Entrepreneurs are battling to cope with a range of new stringent company laws and regulations and a weakened global economy putting many small and medium businesses at risk, Liza van Wyk, CEO of major training organisations AstroTech and BizTech said in Johannesburg today.

“South Africa is playing a challenging game of giving developed world challenges to businesses while nurturing a struggling developing economy. Greater help needs to be extended to new business owners to help them cope.”
Van Wyk said a range of challenges to business ranging from tougher laws to steep electricity hikes was making business a high risk process. “Eskom, as an example, is demanding 45% tariff increases per year for the next three years – how many companies have built that into their five year plan or long term strategy? It will place huge cost burdens on companies already battling to cope and could see them layoff more staff, cut production or even close. Companies need to be planning now how to deal with that, those renewable energy solutions they ignored only a short while ago – like solar panels, reusing grey water, larger windows to use more natural light and harnessing wind energy all become very attractive and even necessary solutions now.”

The range of challenges saw South Africa disincentivising entrepreneurship which is a necessity for job creation and economic growth, she said.

While the Global Entrepreneurship Monitor notes that entrepreneurial levels leapt 50% in South Africa last year, the country still lags other developing countries in entrepreneurial development – without which companies do not prosper. In 2008, according to the GEM eight out of every 100 South Africans owned a new business (it was five between 2004 to 2006), but in other low to middle income level countries that figure averages out at 13 adults own new businesses per 100, two thirds more than in South Africa.

“The encouraging sign last year was that 79% of those who started businesses spotted an opportunity and went for it, compared to 51% in previous years and only 21% did this because of unemployment. But most of those new businesses in South Africa, do not survive,” Van Wyk pointed out. “One of the challenges could be poor skills development in terms of business owners understanding basic finances, cash flow management, debt collection and staff management.”
She said courses they offered on those subjects were always well-attended, “but most delegates come from well-established companies, entrepreneurs are often so busy in survival mode or trying to keep the company growing that they lack the time to attend many of the courses they need.”

Van Wyk said the challenges facing entrepreneurs needed a greater focus “because small and medium businesses employ 75% of South Africa’s population.
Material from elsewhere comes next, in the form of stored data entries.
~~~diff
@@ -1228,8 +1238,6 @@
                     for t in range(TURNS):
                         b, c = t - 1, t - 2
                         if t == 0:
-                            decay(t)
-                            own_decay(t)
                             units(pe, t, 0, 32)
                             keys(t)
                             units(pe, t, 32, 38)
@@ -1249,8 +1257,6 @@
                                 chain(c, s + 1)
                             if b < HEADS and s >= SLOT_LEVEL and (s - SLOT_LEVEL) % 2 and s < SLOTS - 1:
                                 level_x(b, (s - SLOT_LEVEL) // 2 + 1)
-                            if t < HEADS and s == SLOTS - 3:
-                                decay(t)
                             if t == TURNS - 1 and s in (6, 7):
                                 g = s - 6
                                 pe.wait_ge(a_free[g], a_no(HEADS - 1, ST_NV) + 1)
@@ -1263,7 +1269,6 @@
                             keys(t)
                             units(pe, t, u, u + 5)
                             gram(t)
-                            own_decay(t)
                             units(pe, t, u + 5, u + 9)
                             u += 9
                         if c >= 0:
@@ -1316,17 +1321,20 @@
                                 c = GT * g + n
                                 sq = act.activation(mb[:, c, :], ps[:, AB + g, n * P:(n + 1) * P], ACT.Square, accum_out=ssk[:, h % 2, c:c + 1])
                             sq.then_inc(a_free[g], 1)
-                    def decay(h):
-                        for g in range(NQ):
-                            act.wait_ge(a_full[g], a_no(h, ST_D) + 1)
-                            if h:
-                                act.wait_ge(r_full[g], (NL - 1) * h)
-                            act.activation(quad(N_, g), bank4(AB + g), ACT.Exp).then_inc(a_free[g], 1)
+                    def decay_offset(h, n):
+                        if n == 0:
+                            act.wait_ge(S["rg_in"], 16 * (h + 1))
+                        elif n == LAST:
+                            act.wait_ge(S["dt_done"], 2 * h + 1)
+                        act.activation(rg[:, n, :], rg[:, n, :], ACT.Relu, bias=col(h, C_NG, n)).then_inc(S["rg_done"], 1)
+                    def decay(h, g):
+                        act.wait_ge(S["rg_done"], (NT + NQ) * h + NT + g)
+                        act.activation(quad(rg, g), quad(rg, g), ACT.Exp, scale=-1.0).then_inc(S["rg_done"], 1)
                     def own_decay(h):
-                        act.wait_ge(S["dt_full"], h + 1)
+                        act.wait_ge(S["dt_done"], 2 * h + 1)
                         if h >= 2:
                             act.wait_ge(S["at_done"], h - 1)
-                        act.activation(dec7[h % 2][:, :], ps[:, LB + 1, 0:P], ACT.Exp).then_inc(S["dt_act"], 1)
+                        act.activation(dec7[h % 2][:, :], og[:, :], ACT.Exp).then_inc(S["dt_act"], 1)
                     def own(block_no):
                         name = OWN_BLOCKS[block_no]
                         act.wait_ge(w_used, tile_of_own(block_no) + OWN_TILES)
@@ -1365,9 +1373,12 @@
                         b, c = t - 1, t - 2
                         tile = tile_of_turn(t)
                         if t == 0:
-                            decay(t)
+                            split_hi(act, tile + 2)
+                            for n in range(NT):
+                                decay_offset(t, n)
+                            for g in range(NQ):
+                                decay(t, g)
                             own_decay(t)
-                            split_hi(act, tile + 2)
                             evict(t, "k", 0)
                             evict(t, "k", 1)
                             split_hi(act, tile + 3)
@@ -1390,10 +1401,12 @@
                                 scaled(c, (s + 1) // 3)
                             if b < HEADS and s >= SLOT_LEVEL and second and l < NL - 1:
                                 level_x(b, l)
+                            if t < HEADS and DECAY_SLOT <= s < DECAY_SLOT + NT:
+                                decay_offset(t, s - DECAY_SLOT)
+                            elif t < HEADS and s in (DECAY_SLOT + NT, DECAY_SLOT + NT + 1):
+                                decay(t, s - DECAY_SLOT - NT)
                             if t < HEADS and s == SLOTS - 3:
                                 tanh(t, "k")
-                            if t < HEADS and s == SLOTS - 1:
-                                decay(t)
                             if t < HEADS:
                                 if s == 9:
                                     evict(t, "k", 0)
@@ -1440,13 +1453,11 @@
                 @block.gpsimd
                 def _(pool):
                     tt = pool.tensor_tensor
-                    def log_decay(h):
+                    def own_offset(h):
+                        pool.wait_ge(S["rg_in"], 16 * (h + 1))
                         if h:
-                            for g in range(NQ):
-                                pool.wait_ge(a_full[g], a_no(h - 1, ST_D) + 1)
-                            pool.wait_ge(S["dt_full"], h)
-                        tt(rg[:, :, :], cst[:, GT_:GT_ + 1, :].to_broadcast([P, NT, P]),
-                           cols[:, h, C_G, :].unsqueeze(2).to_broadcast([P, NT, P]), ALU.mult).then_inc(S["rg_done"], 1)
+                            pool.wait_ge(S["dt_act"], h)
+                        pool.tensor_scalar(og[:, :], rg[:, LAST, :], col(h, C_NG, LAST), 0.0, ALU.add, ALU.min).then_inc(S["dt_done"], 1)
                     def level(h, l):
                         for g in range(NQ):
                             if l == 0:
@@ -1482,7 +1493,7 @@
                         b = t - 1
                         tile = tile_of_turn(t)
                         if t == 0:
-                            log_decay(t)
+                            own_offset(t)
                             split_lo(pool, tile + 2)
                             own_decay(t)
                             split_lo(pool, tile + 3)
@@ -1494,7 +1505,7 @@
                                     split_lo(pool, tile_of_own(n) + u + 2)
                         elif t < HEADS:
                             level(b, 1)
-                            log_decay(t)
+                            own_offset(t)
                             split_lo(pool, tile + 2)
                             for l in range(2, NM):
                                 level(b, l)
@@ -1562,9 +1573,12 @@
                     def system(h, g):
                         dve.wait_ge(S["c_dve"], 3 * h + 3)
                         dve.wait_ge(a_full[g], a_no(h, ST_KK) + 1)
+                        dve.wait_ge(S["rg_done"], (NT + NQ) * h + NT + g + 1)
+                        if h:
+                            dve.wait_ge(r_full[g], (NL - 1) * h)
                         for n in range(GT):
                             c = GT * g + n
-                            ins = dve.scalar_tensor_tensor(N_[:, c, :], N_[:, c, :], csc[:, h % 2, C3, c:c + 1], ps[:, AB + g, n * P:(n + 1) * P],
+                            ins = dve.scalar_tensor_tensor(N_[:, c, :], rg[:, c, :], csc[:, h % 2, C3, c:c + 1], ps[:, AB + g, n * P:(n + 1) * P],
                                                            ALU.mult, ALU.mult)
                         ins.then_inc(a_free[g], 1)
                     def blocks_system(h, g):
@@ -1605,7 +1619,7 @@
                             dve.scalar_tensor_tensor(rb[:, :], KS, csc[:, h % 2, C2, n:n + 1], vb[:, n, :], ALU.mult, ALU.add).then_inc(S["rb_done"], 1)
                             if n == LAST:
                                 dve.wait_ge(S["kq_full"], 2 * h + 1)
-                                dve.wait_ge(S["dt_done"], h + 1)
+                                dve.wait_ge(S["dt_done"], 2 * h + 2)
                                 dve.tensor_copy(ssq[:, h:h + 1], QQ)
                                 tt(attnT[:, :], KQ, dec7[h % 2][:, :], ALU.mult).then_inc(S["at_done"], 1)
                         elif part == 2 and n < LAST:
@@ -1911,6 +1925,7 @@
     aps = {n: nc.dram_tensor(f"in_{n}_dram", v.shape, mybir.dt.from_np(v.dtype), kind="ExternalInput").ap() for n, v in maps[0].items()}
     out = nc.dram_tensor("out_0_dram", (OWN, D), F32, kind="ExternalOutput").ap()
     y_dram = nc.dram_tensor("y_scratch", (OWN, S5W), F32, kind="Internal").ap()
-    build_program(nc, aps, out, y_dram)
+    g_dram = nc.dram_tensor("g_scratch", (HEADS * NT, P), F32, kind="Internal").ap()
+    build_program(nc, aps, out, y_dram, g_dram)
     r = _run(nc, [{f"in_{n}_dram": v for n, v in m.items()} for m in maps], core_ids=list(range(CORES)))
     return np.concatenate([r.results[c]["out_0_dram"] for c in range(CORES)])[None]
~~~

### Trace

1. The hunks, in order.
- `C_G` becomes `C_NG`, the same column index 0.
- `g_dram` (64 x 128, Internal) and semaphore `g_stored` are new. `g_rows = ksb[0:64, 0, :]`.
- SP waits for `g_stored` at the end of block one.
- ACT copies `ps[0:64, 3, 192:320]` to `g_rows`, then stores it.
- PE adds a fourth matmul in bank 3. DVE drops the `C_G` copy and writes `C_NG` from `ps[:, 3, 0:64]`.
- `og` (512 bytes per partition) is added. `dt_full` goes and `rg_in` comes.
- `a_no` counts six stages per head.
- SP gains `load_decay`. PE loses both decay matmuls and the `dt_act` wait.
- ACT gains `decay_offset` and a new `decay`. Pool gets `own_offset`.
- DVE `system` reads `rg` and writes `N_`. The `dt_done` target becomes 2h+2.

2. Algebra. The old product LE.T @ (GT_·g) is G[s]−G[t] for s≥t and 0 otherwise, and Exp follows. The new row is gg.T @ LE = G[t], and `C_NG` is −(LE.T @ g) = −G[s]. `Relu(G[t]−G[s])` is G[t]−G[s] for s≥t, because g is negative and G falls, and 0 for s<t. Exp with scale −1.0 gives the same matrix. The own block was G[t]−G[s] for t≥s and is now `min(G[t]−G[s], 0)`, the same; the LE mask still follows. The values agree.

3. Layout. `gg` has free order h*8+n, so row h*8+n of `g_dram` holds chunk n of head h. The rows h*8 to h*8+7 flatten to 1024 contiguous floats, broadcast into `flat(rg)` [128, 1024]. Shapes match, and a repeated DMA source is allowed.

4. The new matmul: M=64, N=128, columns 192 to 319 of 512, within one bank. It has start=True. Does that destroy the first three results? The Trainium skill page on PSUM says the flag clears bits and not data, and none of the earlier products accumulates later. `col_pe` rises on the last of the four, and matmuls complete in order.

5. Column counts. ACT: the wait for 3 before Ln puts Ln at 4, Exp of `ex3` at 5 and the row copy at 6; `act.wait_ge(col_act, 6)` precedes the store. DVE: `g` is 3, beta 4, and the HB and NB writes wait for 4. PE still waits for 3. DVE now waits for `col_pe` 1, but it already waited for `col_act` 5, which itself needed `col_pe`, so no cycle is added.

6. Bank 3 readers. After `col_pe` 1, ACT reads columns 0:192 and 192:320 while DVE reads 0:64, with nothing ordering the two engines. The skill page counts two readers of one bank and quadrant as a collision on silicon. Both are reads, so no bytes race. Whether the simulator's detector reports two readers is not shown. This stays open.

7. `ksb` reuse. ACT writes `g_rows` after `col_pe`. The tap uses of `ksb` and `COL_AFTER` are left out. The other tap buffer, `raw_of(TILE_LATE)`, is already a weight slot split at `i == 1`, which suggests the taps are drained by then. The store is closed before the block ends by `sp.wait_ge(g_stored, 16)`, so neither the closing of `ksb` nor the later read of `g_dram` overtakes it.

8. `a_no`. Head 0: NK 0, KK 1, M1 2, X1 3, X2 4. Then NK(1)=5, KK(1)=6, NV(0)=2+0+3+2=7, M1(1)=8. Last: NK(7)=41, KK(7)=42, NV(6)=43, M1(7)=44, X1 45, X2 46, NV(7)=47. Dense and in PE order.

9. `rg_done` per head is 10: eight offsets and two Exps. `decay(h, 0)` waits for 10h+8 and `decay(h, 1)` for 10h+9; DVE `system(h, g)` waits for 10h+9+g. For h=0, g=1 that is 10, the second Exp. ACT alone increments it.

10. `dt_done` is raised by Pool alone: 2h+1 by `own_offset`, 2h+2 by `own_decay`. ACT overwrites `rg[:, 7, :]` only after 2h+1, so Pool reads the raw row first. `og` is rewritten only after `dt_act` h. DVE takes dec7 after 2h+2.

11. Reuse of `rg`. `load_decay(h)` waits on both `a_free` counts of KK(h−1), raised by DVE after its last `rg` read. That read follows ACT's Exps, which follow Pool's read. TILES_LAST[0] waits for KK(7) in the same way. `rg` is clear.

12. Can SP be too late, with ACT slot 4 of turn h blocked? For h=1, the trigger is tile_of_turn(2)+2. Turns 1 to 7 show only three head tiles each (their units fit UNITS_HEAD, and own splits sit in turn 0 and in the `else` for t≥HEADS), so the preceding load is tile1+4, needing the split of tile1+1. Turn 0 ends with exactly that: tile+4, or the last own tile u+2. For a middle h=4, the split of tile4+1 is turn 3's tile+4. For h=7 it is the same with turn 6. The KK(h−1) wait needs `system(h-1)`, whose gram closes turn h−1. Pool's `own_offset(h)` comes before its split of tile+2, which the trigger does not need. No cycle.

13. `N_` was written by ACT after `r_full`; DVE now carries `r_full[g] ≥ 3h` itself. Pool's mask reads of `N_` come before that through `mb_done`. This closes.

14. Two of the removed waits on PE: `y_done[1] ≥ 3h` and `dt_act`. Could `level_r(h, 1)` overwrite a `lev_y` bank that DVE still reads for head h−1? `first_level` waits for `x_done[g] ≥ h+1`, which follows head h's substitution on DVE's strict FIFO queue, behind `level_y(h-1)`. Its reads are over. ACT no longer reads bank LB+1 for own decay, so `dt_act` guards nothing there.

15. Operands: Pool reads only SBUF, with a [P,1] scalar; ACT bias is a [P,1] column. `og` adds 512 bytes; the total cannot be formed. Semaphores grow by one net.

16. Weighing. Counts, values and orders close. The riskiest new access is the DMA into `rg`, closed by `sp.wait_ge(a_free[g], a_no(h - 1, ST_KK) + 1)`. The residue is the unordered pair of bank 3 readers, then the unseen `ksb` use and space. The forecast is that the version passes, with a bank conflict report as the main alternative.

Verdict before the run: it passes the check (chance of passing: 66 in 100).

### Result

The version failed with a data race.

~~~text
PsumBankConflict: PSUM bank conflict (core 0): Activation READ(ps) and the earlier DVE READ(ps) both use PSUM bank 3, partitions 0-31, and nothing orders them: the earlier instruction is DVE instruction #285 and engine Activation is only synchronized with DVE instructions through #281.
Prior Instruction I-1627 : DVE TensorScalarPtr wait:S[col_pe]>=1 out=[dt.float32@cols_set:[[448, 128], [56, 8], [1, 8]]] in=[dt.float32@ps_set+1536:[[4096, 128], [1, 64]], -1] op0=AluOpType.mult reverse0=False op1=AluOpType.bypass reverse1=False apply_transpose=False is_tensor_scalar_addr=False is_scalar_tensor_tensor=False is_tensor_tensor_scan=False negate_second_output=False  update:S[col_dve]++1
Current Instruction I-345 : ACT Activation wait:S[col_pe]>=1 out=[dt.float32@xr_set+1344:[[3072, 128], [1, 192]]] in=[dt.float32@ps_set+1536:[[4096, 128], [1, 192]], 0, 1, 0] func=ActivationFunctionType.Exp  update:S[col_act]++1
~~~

Given job losses of half a million people this year and existing high unemployment, the need to boost entrepreneur skills development and also to cut them some leeway on laws are imperative.”

She said companies, especially chartered accountants, are signing up in droves to risk management courses as they battle indicators suggesting that getting out of this financial crisis will demand new strategies and ways of doing business.

Also there have been a range of new laws and regulations putting pressure on business and civil servants to be more accountable. The new Companies Act could sees the Act giving the Companies and Intellectual Property Commission new powers to investigate, search premises, subpoena witnesses and to fine a company up to 10% of its annual turnover for failing to comply with administrative rules. These can be as minor as a company not keeping its statutory records at its registered office for inspection

King Three has a wide range of new challenges for companies including far more accountability for directors including potential jail terms for rubber stamping or allowing practices that contravene the law or pose challenges to the environment or other developmental issues.

“We are seeing companies pay far more attention to risk strategy. Our Risk Management course covers necessities like finance, brand operation, quality control, customer service and media relations – although all are absolutely essential courses for 21st century business it is surprising how many companies have not paid adequate attention to those challenges.

“Business has never been more challenging than now,” Van Wyk said. “It requires business leaders to improve their skills and knowledge and to ensure they employ experienced, top-level staff and to keep training them to keep knowledge levels high. But too we need a more sympathetic approach from government and business to the developmental challenges of new company owners.”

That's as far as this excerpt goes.